To reproduce the `log1p` behavior, we can add 1 to the time series before taking the log.

``````import polars as pl

ts = pl.Series([1, 2, 3, 4, 5])

ts_diff = (ts+1).log().diff()

print(ts_diff)

# output
shape: (5,)
Series: '' [f64]
[
null
0.405465
0.287682
0.223144
0.182322
]
``````

Again, look at the y-axis to see the difference between the original and the log differenced series.

## Grouped Time Series Differencing#

When you have a DataFrame with multiple time series in the long format, you can take their differences by grouping them first.

This can be useful in cases where you have multiple time series, such as the sales of different products in a store.

### Pandas#

In Pandas, we can perform grouped time series differencing by calling the `groupby()` method and then calling `diff()`.

``````import pandas as pd

ts = pd.DataFrame({'values': [10, 20, 30, 40, 50, 100, 200, 300, 400, 500],
'groups': ['A', 'A', 'A', 'A', 'A', 'B', 'B', 'B', 'B', 'B']})

ts_diff = ts.groupby('groups').diff()
ts['diff'] = ts_diff['values']

print(ts)
``````
values groups diff
10 A nan
20 A 10
30 A 10
40 A 10
50 A 10
100 B nan
200 B 100
300 B 100
400 B 100
500 B 100

### Polars#

In Polars, we can perform grouped time series differencing by calling the `diff()` method over the `pl.col(ts)` expression specifying the group column with the `over()` method.

``````import polars as pl

ts = pl.Series([10, 20, 30, 40, 50, 100, 200, 300, 400, 500])
groups = pl.Series(['A', 'A', 'A', 'A', 'A', 'B', 'B', 'B', 'B', 'B'])

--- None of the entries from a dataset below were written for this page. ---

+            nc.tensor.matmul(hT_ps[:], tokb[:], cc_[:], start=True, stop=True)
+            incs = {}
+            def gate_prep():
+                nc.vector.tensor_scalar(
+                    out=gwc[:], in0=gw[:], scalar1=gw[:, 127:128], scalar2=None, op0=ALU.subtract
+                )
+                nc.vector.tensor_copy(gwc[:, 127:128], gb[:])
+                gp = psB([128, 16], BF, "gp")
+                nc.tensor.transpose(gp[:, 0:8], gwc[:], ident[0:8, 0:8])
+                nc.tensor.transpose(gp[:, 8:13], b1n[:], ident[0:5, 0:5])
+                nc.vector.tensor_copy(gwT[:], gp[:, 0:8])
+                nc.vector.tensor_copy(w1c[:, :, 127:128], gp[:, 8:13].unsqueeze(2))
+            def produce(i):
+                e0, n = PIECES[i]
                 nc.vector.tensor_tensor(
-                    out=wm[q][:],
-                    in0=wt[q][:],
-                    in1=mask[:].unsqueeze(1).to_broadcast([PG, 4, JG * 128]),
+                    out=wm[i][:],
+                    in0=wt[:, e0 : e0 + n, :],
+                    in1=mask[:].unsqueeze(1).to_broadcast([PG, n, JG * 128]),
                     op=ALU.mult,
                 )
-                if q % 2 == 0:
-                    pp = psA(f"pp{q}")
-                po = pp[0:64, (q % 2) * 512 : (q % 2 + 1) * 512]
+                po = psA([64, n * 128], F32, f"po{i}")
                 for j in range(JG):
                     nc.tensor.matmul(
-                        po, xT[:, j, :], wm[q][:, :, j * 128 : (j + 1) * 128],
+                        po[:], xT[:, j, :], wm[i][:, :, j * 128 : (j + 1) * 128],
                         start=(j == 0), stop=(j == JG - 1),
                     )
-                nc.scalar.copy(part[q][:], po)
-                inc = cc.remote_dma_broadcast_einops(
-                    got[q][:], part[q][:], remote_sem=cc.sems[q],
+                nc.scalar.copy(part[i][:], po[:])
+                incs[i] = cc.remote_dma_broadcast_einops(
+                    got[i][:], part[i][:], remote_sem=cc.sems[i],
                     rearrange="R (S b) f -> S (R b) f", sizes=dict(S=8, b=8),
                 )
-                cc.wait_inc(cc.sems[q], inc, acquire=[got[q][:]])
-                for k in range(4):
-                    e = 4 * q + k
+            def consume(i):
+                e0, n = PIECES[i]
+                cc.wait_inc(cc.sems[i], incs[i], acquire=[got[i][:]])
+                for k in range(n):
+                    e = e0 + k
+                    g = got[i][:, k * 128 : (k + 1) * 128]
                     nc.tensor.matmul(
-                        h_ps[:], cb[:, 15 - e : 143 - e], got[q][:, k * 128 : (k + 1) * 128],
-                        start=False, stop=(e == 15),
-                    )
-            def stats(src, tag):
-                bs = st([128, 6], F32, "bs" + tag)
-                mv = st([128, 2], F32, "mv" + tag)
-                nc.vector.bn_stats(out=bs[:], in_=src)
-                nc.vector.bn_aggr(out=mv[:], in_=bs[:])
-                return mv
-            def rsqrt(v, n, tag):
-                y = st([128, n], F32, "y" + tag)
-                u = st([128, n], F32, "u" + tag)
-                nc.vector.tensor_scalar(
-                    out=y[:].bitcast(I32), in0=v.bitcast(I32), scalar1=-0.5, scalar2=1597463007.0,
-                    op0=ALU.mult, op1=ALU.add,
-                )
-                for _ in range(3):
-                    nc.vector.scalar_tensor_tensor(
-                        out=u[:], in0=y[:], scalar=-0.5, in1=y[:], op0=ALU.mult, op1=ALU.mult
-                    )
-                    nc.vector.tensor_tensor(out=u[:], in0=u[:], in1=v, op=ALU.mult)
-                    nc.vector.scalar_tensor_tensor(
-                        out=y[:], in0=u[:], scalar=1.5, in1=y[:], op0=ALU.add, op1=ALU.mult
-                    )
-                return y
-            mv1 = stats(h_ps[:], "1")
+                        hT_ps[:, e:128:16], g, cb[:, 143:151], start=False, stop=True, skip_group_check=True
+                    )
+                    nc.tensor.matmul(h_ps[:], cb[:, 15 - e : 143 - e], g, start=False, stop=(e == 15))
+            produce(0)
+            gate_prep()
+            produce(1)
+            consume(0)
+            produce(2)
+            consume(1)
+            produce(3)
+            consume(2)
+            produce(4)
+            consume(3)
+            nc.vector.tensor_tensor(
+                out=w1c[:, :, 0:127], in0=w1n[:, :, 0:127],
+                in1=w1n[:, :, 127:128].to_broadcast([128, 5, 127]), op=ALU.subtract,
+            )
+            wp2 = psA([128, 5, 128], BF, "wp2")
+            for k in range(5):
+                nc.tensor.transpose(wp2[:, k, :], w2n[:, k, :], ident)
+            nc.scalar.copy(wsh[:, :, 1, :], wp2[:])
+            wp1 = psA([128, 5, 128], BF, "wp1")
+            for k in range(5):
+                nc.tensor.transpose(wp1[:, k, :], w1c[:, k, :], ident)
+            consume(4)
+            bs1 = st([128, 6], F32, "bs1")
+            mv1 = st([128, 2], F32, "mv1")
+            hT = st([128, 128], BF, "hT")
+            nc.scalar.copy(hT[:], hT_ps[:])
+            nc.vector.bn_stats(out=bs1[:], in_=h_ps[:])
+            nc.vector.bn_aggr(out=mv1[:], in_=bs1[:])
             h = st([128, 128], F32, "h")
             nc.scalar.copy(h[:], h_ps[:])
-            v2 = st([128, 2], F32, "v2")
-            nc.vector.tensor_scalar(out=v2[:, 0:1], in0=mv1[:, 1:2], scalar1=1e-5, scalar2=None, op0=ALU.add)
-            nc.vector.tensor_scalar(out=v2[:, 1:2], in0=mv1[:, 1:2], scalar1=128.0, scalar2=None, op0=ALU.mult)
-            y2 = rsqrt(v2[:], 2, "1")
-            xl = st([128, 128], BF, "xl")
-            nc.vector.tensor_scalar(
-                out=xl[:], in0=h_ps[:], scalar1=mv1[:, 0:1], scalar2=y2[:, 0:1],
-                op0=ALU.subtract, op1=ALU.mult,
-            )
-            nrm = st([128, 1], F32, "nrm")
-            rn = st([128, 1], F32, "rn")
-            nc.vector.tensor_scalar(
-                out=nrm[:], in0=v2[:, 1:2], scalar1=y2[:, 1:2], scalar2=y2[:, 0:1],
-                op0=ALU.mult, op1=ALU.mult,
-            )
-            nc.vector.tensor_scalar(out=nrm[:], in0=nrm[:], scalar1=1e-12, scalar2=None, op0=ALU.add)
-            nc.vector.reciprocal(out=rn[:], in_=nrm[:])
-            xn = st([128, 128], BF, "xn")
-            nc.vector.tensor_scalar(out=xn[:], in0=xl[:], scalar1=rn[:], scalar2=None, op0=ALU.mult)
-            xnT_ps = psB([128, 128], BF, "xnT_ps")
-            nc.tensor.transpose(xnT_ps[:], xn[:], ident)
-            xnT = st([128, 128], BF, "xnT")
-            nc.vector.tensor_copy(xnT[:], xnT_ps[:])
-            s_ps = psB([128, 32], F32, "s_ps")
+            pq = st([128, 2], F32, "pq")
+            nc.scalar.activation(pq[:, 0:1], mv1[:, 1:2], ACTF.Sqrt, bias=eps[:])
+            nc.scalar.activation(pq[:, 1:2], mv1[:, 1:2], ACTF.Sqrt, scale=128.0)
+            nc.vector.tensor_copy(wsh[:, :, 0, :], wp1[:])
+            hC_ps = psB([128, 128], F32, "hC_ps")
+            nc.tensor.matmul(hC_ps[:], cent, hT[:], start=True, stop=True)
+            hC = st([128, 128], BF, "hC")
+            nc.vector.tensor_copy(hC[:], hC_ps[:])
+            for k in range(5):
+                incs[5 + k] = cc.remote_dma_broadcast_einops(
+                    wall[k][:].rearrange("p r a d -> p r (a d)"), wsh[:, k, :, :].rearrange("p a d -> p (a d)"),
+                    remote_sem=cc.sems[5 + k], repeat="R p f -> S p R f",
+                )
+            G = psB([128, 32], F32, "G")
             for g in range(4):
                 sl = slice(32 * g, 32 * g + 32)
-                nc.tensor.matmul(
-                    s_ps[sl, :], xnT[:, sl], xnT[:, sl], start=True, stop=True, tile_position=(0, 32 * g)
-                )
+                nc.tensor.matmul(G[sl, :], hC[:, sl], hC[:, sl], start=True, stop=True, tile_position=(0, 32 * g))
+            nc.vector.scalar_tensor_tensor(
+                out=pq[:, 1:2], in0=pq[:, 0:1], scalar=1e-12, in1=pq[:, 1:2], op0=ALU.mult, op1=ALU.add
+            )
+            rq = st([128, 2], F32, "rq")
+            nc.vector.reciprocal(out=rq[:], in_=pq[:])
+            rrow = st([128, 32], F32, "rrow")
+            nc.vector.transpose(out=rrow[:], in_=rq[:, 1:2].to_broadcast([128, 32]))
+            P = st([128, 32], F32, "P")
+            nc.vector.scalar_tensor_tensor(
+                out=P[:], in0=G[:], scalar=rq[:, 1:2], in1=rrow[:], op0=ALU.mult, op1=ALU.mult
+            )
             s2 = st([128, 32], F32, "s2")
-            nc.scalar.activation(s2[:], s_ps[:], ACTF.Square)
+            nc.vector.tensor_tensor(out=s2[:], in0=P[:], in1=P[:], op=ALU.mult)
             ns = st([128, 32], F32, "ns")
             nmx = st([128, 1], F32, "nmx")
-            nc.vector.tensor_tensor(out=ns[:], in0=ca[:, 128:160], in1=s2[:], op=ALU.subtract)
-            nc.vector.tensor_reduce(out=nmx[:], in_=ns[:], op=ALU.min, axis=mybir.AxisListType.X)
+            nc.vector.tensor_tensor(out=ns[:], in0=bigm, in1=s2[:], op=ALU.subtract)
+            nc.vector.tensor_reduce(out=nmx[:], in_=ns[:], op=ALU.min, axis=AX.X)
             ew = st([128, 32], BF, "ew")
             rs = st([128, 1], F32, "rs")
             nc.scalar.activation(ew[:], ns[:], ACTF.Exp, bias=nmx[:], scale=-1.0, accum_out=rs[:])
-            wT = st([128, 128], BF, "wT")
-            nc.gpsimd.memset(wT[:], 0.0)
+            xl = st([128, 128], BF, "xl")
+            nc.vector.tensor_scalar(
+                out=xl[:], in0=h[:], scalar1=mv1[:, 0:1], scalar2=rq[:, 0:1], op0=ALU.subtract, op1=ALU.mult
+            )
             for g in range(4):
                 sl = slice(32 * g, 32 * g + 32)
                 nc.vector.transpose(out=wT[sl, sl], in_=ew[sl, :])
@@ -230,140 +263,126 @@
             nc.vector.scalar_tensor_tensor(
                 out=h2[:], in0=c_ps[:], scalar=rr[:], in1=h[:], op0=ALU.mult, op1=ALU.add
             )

ts = pl.DataFrame({'ts': ts, 'groups': groups})

ts_diff = ts.with_columns([pl.col('ts').diff().over(pl.col('groups')).alias('ts_diff')])

print(ts_diff)
``````
ts groups ts_diff
i64 str i64
—– ——– ———
10 A null
20 A 10
30 A 10
40 A 10
50 A 10
100 B null
200 B 100
300 B 100
400 B 100
500 B 100

## Fractional Differencing#

Traditional n-order differencing makes the data stationary but, in the process, it tends to erase the dependence of the time series on its past values.

Fractional differencing was suggested by Marcos López de Prado, in the context of financial time series, as an alternative to differentiate them without erasing its memory structure.

We can apply it using the library fracdiff.

``````import numpy as np
from fracdiff import fdiff

ts = np.array([10, 20, 30, 40, 50, 100, 200, 300, 400, 500])

ts_diff = fdiff(ts, n=0.5)

#output
array([ 10.        ,  15.        ,  18.75      ,  21.875     ,
24.609375  ,  67.0703125 , 139.32617188, 181.42089844,
214.63470459, 243.0519104 ])
``````

Tune the `n` parameter to find the coefficient that makes the data stationary while preserving as most as possible the memory structure of the time series.

You can do it by using statistical tests such as the Augmented Dickey-Fuller test or, if you plan to use the time series in a machine learning model, just tune this value as another hyperparameter in the validation set.